--- Task instructions ---
Look through the records below and copy each line that includes the word "megabyte".

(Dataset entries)

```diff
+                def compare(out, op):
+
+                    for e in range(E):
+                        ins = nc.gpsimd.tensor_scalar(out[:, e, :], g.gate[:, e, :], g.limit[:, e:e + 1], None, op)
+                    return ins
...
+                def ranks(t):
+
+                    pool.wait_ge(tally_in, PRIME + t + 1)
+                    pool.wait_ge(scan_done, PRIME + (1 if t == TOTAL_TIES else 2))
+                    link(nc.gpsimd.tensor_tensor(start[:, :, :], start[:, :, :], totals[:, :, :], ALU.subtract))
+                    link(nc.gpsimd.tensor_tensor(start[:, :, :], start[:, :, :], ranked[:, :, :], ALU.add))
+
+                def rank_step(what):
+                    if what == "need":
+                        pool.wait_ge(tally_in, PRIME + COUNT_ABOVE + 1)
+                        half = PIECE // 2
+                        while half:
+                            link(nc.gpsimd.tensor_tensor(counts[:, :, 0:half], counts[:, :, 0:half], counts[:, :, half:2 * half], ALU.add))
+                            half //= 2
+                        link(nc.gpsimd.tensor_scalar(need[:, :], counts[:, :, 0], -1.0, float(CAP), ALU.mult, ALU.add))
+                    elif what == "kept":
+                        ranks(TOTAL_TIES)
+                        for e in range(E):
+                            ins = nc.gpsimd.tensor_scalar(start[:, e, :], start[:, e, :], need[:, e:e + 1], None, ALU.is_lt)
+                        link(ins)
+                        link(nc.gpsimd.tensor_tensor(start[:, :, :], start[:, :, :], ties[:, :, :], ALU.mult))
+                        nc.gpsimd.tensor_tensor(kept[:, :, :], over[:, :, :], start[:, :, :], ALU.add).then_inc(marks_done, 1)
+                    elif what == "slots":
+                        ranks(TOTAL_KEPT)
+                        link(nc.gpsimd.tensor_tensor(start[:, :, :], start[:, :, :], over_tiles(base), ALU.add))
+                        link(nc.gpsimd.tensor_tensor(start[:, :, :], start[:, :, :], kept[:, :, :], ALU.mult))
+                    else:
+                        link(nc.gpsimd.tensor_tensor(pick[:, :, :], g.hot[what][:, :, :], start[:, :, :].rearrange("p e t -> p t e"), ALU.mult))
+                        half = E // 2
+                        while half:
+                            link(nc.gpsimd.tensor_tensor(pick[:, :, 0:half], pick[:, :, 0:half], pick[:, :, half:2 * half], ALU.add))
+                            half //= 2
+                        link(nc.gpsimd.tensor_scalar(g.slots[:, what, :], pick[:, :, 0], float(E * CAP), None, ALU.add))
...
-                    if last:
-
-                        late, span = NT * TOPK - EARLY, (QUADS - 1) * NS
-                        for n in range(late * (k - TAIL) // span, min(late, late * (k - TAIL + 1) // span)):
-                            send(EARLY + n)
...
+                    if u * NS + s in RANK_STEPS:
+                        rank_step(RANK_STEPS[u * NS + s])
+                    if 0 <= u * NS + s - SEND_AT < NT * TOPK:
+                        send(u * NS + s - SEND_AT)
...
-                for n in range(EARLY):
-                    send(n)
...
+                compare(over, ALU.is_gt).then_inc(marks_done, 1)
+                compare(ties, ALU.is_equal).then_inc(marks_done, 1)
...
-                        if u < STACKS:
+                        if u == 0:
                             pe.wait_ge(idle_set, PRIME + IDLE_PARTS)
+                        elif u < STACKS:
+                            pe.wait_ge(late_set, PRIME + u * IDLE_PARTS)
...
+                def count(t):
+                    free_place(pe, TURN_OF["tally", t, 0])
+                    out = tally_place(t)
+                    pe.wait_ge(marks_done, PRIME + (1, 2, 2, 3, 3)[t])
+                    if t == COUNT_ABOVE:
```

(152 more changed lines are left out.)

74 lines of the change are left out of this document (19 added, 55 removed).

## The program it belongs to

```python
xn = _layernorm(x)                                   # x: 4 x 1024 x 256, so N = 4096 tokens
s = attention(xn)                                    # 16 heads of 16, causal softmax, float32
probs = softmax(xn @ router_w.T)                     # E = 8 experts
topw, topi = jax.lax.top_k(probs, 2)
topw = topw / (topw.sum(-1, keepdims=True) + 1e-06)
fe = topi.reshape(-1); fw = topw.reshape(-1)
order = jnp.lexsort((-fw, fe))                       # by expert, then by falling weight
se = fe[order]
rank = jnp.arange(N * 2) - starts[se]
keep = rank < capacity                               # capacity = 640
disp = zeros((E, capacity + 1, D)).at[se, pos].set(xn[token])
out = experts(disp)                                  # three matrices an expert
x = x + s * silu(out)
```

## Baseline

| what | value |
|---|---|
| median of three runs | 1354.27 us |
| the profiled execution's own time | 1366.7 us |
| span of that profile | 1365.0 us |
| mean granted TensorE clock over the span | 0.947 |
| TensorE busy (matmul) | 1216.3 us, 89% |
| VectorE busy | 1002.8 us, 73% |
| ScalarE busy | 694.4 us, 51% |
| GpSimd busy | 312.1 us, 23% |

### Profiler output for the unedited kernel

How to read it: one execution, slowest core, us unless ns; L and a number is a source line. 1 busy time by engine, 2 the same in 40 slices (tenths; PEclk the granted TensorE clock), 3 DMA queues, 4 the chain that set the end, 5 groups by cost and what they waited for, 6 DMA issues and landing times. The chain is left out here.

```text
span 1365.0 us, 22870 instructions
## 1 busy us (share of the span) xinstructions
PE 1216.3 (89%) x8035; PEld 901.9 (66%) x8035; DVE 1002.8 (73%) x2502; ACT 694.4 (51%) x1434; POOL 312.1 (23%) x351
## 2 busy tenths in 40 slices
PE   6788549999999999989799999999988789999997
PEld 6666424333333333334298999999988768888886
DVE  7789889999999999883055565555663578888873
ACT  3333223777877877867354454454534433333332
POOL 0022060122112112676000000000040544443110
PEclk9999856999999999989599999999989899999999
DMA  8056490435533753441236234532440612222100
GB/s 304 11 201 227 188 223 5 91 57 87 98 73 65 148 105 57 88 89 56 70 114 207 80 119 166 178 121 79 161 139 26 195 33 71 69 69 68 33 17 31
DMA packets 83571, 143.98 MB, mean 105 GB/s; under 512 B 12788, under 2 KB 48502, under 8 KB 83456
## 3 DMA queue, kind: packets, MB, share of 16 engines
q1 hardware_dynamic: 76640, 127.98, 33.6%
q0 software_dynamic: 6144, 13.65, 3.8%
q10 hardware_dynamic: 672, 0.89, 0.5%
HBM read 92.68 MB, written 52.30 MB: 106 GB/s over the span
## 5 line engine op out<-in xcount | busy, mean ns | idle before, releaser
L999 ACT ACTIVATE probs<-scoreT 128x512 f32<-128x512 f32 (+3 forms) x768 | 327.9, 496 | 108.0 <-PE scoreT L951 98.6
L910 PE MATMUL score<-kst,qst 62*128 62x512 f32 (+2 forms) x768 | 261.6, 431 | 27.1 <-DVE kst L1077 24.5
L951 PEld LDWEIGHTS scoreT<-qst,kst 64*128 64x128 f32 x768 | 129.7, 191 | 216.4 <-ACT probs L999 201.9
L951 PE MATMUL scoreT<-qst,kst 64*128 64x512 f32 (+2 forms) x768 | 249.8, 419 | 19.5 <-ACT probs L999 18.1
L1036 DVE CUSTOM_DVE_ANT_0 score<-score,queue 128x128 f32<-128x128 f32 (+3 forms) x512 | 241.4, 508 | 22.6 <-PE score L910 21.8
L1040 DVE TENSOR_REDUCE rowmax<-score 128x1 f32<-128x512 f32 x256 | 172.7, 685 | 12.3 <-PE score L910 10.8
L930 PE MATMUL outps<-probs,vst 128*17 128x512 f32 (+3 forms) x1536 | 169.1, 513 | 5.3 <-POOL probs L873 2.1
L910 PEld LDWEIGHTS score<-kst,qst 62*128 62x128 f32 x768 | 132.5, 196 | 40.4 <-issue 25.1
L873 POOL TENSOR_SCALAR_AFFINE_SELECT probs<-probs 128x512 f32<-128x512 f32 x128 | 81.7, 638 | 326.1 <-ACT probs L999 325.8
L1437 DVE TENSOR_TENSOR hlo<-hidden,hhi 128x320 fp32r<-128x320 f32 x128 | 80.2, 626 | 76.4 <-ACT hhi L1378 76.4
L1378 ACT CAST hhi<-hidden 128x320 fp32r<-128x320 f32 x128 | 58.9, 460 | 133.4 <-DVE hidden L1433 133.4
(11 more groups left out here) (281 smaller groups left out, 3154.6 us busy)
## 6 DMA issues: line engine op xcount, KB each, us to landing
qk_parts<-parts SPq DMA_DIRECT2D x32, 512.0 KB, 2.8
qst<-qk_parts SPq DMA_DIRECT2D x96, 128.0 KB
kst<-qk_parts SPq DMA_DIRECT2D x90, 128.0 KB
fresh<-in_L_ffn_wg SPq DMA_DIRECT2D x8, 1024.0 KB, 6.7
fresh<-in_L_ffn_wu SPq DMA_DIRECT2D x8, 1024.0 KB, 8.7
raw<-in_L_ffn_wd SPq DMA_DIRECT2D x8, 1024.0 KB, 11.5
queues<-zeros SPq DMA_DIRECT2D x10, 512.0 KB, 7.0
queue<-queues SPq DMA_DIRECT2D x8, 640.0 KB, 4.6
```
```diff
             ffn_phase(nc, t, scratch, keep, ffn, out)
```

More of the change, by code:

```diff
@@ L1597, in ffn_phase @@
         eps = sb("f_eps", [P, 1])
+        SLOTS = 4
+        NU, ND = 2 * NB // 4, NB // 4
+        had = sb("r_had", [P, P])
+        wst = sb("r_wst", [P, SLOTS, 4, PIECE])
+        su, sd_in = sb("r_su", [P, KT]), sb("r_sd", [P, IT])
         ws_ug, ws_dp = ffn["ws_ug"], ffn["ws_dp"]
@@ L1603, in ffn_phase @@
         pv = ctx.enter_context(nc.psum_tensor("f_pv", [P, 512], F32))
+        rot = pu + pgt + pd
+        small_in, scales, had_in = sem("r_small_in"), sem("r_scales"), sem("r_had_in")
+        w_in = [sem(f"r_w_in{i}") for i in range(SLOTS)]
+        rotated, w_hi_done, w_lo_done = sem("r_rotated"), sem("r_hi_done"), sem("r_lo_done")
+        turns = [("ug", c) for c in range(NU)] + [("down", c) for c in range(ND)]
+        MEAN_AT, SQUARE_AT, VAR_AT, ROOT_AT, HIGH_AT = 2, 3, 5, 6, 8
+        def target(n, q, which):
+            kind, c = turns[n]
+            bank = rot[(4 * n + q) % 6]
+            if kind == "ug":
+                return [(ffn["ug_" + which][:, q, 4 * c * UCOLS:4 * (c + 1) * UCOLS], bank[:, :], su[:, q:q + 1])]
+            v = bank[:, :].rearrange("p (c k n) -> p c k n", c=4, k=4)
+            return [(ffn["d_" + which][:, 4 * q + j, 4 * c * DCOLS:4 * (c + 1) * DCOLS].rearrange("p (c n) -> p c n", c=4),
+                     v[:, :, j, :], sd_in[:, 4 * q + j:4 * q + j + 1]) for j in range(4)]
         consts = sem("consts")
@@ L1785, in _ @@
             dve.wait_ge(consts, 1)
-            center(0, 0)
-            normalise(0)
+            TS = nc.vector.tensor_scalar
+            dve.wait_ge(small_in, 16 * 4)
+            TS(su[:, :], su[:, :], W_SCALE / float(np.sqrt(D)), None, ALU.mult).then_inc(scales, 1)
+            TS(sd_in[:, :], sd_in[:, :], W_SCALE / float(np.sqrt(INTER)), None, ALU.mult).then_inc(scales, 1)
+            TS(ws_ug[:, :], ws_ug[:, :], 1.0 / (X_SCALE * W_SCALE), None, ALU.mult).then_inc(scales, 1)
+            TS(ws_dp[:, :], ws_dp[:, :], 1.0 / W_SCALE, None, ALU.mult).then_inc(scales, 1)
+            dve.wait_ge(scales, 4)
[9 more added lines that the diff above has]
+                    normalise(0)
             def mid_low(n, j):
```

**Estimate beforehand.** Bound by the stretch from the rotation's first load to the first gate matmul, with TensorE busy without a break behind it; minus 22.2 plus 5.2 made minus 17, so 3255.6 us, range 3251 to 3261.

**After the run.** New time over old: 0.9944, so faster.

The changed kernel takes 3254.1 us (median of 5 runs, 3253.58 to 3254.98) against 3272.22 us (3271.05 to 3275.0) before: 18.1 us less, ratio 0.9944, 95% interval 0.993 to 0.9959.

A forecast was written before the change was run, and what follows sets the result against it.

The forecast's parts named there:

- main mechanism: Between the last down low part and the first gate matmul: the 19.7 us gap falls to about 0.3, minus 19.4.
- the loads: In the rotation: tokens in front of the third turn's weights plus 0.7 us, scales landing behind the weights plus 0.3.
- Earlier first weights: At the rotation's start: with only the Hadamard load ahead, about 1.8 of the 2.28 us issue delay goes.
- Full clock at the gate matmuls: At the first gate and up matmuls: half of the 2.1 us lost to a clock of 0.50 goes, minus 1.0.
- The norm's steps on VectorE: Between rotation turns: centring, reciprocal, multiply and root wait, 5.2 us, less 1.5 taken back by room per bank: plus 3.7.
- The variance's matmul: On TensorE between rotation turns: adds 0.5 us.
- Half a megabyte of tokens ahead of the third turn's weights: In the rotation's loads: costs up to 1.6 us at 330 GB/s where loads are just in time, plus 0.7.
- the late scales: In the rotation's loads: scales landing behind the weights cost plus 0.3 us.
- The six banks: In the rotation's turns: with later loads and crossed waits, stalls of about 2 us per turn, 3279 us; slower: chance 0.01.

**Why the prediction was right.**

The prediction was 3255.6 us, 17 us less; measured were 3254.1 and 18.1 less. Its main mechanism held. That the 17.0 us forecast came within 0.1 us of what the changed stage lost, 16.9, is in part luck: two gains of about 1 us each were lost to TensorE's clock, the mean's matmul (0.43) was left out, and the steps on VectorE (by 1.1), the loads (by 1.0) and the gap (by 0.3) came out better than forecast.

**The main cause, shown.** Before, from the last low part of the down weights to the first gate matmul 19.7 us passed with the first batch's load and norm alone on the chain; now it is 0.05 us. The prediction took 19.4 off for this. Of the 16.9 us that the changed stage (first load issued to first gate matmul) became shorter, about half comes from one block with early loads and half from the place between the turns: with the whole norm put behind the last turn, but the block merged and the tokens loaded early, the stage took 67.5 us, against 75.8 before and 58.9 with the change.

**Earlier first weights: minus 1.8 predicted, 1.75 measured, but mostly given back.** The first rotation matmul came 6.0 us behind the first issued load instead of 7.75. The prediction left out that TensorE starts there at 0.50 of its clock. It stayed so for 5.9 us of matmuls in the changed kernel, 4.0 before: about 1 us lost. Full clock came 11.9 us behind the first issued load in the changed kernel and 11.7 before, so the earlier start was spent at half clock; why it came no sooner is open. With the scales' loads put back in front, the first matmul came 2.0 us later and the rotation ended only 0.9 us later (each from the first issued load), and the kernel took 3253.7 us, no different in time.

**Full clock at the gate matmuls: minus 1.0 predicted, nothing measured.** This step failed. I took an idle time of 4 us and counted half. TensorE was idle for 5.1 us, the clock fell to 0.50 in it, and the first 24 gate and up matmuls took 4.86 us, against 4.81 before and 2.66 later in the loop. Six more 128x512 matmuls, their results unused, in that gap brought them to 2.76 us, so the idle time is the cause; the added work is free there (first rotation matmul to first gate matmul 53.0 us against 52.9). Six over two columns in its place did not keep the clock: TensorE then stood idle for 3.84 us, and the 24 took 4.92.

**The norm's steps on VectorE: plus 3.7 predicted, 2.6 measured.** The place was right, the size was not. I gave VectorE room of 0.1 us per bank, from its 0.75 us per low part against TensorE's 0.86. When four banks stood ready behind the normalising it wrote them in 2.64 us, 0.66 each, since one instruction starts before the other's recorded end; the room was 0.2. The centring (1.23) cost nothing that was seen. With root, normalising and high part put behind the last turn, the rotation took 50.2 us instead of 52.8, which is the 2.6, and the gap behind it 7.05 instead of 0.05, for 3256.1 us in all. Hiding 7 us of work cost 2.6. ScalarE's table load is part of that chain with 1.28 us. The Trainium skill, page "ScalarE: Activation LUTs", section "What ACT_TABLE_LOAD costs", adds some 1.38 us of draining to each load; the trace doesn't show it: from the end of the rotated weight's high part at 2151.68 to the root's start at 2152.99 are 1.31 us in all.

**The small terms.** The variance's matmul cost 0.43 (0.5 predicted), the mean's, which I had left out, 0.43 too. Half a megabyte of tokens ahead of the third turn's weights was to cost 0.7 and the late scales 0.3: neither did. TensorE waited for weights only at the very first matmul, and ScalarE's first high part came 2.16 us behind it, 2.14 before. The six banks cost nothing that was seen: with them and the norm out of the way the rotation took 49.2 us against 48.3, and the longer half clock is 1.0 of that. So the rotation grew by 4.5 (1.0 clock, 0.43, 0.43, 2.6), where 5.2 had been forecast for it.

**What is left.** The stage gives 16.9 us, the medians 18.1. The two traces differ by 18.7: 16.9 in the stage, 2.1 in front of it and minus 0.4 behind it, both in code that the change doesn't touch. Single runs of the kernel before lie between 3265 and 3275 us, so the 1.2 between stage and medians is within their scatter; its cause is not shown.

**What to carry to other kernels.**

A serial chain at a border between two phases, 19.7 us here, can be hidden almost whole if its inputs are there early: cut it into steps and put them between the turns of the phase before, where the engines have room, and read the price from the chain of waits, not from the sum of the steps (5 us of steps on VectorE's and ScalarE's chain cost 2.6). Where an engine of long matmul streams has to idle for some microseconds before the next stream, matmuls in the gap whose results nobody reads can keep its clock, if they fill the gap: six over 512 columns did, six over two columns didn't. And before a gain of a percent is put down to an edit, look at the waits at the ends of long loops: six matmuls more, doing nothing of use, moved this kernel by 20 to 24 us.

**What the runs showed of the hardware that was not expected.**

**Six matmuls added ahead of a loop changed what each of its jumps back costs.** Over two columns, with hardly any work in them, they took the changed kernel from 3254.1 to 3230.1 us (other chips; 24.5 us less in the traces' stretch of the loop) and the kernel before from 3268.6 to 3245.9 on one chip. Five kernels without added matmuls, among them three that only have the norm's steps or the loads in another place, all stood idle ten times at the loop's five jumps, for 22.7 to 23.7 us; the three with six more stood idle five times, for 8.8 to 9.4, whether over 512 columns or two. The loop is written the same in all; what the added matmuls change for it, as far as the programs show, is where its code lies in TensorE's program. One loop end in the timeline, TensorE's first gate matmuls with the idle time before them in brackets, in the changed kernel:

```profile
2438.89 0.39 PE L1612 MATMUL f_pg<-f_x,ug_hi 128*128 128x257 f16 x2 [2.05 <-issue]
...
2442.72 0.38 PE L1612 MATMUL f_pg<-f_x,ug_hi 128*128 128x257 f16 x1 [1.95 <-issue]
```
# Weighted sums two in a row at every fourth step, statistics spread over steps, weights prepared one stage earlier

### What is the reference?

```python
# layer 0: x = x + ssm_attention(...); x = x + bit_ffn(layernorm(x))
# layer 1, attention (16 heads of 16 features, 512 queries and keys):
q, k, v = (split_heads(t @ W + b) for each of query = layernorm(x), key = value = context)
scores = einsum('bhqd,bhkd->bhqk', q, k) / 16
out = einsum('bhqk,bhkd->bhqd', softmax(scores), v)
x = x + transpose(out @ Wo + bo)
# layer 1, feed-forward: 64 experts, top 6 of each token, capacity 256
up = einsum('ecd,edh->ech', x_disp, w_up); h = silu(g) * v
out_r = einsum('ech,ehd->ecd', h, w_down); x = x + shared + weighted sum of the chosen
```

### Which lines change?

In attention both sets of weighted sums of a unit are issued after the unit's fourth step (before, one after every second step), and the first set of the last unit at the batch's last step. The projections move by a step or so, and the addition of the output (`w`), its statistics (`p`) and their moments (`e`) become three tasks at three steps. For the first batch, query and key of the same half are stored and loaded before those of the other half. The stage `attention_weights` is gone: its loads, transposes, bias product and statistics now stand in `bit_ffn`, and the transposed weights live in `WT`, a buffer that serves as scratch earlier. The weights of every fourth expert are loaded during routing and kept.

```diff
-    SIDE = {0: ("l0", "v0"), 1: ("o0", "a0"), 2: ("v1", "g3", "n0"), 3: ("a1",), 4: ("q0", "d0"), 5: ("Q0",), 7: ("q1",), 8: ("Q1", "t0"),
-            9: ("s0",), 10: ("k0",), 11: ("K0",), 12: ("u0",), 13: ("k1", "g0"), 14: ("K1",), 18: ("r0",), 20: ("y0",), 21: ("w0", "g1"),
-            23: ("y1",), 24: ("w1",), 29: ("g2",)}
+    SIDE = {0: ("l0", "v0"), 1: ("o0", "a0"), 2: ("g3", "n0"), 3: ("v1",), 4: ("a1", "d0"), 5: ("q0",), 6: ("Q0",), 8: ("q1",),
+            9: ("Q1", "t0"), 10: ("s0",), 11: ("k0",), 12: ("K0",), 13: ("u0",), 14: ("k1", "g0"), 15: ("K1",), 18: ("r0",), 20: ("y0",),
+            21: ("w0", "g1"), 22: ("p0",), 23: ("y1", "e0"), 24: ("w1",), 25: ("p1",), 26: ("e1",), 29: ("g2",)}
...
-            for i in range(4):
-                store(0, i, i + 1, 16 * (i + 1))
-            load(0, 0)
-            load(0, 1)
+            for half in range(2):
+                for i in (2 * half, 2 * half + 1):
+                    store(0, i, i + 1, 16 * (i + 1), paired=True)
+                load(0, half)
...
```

--- Written answer ---
- Half a megabyte of tokens ahead of the third turn's weights: In the rotation's loads: costs up to 1.6 us at 330 GB/s where loads are just in time, plus 0.7.
**The small terms.** The variance's matmul cost 0.43 (0.5 predicted), the mean's, which I had left out, 0.43 too. Half a megabyte of tokens ahead of the third turn's weights was to cost 0.7 and the late scales 0.3: neither did. TensorE waited for weights only at the very first matmul, and ScalarE's first high part came 2.16 us behind it, 2.14 before. The six banks cost nothing that was seen: with them and the norm out of the way the rotation took 49.2 us against 48.3, and the longer half clock is 1.0 of that. So the rotation grew by 4.5 (1.0 clock, 0.43, 0.43, 2.6), where 5.2 had been forecast for it.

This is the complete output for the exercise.